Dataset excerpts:
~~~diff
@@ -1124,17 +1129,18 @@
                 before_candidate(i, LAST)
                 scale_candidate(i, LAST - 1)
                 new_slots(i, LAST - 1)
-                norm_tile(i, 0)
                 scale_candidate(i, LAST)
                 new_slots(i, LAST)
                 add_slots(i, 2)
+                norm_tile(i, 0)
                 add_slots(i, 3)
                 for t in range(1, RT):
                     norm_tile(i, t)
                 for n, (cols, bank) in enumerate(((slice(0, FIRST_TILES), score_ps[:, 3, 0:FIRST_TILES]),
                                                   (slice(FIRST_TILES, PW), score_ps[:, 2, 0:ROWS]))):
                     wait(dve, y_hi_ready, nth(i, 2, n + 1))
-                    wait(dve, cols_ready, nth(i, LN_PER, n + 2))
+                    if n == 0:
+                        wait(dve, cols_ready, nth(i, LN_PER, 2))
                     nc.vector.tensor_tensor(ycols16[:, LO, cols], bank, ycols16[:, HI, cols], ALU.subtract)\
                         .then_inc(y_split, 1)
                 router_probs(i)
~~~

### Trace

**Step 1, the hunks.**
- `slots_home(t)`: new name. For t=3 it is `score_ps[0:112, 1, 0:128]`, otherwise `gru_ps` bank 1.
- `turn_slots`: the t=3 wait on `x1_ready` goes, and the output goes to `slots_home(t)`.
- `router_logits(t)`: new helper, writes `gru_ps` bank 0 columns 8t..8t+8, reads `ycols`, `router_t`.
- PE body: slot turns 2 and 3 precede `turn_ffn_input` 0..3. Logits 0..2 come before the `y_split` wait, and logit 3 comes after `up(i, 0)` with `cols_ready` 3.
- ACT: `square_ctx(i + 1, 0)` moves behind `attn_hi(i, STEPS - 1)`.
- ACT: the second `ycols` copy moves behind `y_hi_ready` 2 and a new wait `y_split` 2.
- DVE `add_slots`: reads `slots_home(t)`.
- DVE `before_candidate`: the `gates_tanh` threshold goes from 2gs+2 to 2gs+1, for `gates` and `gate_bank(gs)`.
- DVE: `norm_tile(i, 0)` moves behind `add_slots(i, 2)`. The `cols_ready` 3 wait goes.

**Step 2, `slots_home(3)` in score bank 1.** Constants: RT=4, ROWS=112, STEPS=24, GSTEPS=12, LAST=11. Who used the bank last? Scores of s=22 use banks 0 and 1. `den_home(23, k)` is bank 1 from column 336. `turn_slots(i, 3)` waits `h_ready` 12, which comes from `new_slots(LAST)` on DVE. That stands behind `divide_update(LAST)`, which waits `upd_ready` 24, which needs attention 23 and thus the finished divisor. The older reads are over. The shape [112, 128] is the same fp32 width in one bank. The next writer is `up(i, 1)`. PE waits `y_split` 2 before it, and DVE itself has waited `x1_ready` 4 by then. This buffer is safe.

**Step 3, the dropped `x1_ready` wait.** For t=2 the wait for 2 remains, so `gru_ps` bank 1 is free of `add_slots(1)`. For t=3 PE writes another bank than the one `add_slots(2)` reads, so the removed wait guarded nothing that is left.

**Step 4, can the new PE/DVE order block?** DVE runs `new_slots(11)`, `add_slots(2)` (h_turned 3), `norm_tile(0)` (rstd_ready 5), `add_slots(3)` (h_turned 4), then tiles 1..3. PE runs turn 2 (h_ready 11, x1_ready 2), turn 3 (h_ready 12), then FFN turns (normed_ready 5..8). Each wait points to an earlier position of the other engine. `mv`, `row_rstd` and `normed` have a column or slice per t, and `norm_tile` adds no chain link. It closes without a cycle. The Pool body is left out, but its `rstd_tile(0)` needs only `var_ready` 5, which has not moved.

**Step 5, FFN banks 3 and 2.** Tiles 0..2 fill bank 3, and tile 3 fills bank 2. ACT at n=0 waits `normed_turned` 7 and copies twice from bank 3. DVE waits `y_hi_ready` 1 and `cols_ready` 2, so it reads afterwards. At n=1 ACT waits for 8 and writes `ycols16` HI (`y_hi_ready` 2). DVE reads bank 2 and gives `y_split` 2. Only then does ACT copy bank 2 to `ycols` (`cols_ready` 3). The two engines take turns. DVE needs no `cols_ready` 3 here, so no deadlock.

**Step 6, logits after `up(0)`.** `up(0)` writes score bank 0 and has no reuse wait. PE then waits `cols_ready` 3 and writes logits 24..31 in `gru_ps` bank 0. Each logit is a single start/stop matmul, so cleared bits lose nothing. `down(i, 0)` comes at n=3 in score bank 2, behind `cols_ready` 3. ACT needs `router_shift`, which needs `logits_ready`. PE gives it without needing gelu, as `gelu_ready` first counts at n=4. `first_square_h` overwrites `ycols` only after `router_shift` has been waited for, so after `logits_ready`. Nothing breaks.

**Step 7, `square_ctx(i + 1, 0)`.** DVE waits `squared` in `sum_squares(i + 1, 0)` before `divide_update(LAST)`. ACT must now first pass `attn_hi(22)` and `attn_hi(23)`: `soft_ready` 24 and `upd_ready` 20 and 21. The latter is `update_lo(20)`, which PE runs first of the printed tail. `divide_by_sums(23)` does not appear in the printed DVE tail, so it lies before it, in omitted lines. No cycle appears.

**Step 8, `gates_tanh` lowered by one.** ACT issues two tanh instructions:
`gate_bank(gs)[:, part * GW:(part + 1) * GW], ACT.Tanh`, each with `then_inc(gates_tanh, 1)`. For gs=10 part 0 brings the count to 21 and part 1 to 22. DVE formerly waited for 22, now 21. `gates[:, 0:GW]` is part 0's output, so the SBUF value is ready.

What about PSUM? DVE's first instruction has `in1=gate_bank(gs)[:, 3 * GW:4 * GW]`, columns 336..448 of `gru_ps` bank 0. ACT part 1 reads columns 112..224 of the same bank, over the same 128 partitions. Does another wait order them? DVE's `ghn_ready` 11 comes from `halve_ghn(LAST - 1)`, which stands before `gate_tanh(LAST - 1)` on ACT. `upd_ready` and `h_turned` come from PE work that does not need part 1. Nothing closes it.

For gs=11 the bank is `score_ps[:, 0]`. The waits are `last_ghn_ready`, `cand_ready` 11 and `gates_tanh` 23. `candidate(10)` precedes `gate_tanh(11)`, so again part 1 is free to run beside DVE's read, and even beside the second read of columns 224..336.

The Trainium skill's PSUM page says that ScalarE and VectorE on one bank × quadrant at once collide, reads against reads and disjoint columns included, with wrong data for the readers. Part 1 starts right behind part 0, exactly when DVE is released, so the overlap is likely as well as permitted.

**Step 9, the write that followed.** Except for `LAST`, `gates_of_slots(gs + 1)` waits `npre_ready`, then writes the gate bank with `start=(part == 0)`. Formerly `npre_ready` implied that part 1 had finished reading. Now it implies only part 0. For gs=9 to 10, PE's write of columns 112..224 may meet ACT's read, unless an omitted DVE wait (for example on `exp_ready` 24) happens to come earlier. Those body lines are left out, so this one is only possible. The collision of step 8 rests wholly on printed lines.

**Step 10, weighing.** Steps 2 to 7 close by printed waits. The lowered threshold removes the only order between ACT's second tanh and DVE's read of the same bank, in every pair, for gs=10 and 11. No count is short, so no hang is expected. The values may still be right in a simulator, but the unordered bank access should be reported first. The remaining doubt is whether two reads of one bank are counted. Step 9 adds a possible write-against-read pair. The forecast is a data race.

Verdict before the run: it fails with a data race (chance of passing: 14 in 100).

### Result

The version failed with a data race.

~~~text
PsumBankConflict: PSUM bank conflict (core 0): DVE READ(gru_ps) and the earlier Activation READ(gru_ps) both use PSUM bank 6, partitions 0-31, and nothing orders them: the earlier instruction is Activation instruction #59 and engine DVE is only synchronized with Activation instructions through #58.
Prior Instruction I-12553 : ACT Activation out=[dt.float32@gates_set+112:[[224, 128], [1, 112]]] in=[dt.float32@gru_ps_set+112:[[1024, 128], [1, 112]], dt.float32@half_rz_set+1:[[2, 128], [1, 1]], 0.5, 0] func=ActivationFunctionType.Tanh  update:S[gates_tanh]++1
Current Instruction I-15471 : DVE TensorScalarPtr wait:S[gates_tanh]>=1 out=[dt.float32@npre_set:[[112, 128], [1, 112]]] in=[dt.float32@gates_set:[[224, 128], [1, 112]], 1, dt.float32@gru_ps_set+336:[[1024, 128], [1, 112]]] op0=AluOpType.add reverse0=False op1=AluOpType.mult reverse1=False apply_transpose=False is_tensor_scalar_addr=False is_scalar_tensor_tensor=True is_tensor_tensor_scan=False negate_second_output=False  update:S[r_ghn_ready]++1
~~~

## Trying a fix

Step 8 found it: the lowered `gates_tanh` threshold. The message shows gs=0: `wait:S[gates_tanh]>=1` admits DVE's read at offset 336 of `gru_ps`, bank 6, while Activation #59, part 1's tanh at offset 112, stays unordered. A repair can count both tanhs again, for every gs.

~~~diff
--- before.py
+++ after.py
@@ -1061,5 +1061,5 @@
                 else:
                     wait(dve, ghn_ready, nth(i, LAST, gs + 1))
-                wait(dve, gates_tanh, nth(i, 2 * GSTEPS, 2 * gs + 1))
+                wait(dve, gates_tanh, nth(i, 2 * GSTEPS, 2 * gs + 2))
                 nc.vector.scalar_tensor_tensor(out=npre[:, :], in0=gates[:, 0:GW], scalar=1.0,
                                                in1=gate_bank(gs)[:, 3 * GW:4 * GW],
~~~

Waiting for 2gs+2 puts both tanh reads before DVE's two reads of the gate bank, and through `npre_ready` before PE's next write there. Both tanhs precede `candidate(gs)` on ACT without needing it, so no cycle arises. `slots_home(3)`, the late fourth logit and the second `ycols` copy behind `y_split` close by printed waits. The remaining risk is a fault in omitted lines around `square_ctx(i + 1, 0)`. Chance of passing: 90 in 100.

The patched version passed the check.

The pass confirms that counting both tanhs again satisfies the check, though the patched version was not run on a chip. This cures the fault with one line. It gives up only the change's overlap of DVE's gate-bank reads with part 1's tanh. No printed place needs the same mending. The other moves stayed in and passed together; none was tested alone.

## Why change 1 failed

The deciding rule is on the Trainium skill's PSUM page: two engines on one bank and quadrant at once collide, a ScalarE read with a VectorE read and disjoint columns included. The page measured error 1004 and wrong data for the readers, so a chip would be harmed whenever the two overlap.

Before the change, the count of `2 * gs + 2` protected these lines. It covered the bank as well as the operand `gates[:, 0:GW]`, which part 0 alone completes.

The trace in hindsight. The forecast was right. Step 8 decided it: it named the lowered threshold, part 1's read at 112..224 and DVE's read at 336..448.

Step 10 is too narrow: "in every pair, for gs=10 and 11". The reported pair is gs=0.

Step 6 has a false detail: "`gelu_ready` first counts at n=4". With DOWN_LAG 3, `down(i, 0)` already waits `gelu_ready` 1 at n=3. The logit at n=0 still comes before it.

* **Problem**
All that belongs in your answer is the stretch of entries above from the line with "6, logits after" through the line with "value is ready.", printed exactly.

* **Result of this exercise**
**Step 6, logits after `up(0)`.** `up(0)` writes score bank 0 and has no reuse wait. PE then waits `cols_ready` 3 and writes logits 24..31 in `gru_ps` bank 0. Each logit is a single start/stop matmul, so cleared bits lose nothing. `down(i, 0)` comes at n=3 in score bank 2, behind `cols_ready` 3. ACT needs `router_shift`, which needs `logits_ready`. PE gives it without needing gelu, as `gelu_ready` first counts at n=4. `first_square_h` overwrites `ycols` only after `router_shift` has been waited for, so after `logits_ready`. Nothing breaks.

**Step 7, `square_ctx(i + 1, 0)`.** DVE waits `squared` in `sum_squares(i + 1, 0)` before `divide_update(LAST)`. ACT must now first pass `attn_hi(22)` and `attn_hi(23)`: `soft_ready` 24 and `upd_ready` 20 and 21. The latter is `update_lo(20)`, which PE runs first of the printed tail. `divide_by_sums(23)` does not appear in the printed DVE tail, so it lies before it, in omitted lines. No cycle appears.

**Step 8, `gates_tanh` lowered by one.** ACT issues two tanh instructions:
`gate_bank(gs)[:, part * GW:(part + 1) * GW], ACT.Tanh`, each with `then_inc(gates_tanh, 1)`. For gs=10 part 0 brings the count to 21 and part 1 to 22. DVE formerly waited for 22, now 21. `gates[:, 0:GW]` is part 0's output, so the SBUF value is ready.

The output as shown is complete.